Civil servants will see materialized on the November payroll an additional 1.5% pay rise agreed between the government, CCOO and UGT, with the corresponding increase paid from January to October as arrears.

In the area of ​​Autonomous Communities and Localities, payment must be made “by December 31, 2022 and in any case by March 31, 2023”, as established by the Royal Decree on Energy Efficiency, where the Government has included an increase in the wages of civil servants.

This Royal Decree, approved yesterday by the Council of Ministers, was published this Wednesday in the Official State Gazette (BOE) and establishes that, in exceptional cases, in 2022, the State may allow the Autonomous Communities to formalize new long-term debt operations or to allocate resources credited to additional financing mechanisms , the equivalent amount needed to raise the wages of public sector workers.

In the event that loan modifications consisting of supplementary loans or emergency loans are processed in 2022, Article 177.6 of the Local Treasury Regulation Consolidated Text may apply, which states that agreements by local entities that are subject to credit supplements in cases of public disaster or of a similar nature, which are of exceptional public interest, are subject to immediate execution.

As outlined in the Royal Decree on Energy Efficiency, which will generally take effect tomorrow, an emergency loan or credit surcharge approved to fund additional salary increases for civil servants can be included in the corresponding credits of the coming year’s spending budgets. therefore, payment must be made by March 31, 2023.

In exceptional cases, local entities that do not have sufficient resources to finance loan modifications may apply for a loan in the required amount from the Local Entity Finance Fund.

The amount of this loan cannot exceed 1.5% of the net liability recognized in chapter 1 of the 2021 liquidation budget expenditure statement. In these cases, local entities must make payment by March 31, 2023.

The terms of access to this funding, as well as the financial terms of this operation, will be approved by the government’s delegation commission on economic issues.

The 1.5% wage increase agreed between the government and the unions is on top of the 2% wage increase for civil servants effective January 1 this year and aims to ease the pockets of civil servants in the face of rising prices.

Anchoring the increase in 2022 means that it will apply to remuneration in effect at 31 December 2021 and will therefore be applied retroactively.

In total, by 2022, the wages of civil servants will increase by 3.5%.

The parties also agreed that in 2023 the state fee will increase by 2.5% and can be increased by up to one additional point depending on the variables associated with the CPI and nominal GDP.

In particular, civil servants will receive 0.5% more if the sum of the Harmonized CPI for 2022 and the forward Harmonized CPI for September 2023 exceeds 6%. Another variable, also 0.5%, will apply if nominal GDP equals or exceeds the estimate provided in the macroeconomic table attached to the 2023 PGE.

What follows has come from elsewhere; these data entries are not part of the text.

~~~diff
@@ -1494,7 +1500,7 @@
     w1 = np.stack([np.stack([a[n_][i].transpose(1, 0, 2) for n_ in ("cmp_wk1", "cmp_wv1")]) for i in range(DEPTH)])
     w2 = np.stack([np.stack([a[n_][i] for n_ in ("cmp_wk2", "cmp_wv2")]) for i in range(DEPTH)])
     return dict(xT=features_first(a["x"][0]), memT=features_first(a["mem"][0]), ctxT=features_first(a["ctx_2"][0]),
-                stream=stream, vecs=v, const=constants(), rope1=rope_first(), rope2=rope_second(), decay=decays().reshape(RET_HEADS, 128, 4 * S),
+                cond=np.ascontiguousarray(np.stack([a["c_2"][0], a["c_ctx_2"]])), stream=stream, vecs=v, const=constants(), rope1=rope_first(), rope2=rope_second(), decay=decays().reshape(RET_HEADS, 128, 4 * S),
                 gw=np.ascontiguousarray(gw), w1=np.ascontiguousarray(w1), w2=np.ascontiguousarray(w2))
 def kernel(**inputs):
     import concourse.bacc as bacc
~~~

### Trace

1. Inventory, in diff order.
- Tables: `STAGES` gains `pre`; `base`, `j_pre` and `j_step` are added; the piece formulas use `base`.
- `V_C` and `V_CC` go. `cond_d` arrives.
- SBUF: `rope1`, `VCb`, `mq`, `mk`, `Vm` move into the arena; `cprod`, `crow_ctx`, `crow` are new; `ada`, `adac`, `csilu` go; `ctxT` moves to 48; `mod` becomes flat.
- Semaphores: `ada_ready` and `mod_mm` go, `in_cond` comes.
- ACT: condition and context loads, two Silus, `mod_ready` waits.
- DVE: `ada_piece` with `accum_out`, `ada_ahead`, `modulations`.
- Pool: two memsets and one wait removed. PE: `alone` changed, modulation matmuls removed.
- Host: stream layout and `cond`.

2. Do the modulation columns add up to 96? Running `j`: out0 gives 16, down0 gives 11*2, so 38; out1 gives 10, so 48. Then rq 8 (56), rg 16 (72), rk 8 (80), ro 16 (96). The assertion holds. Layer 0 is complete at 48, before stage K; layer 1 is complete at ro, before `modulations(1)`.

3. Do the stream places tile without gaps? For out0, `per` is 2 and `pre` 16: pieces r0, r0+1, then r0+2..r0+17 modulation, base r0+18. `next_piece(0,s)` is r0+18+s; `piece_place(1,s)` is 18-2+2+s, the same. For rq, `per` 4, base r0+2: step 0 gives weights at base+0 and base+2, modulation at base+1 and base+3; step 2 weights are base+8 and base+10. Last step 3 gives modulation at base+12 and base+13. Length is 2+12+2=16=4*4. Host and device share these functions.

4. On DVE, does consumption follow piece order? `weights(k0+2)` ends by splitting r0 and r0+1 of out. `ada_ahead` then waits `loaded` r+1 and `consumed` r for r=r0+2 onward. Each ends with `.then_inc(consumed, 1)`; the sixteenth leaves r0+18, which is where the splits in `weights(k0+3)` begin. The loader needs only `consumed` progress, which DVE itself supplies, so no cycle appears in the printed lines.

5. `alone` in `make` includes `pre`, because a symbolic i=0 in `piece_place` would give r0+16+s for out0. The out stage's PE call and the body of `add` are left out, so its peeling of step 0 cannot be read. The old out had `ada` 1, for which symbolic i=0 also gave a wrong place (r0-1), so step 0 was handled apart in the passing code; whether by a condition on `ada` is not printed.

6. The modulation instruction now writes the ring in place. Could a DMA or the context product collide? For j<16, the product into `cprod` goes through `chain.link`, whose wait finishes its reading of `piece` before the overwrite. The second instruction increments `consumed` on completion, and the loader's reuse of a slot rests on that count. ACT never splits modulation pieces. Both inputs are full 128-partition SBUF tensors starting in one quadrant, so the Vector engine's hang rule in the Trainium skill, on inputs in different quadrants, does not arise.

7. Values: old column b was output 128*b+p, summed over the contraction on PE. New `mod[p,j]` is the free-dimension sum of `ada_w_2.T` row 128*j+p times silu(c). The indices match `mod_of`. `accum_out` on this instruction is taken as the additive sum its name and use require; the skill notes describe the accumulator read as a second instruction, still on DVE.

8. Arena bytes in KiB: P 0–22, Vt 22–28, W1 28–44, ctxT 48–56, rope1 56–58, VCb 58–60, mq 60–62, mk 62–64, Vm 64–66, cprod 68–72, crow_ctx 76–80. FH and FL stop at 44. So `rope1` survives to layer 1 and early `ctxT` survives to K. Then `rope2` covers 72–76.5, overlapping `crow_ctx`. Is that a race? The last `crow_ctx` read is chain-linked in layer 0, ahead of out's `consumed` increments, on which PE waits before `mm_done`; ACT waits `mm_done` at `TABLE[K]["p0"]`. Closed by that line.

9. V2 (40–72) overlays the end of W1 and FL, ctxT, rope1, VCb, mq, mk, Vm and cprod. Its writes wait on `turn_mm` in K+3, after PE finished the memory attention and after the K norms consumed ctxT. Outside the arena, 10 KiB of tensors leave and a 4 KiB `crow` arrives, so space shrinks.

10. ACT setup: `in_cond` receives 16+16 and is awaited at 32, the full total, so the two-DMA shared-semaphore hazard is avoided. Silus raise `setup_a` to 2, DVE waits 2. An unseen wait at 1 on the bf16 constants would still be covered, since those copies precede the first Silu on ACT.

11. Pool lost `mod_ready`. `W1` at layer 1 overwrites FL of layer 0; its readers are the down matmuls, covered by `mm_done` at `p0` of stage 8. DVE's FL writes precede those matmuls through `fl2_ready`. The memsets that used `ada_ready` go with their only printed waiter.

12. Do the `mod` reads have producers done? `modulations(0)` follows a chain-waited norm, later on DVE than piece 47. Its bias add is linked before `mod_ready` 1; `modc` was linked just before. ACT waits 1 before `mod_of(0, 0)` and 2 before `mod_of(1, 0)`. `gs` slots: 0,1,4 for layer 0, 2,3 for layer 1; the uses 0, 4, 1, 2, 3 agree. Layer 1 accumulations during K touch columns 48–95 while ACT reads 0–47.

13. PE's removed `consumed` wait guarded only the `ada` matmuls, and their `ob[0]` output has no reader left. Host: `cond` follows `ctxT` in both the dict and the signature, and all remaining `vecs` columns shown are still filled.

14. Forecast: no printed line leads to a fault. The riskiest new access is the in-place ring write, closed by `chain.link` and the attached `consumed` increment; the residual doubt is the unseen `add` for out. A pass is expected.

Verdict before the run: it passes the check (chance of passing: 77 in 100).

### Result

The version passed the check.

In 2024, the salaries of civil servants will increase by another 2% and another 0.5%, depending on the change in the agreed consumer price index.

The government clarifies that the revaluation could be 9.8% if the calculations are carried out in real terms. The reason is that the increase in salary for each year is consolidated, so the increase for each year is made on a salary increased compared to the previous year, the Ministry of Finance explains.

The increase in wages will affect 2,717,570 public administration employees, according to the Statistical Bulletin of Public Administration Personnel.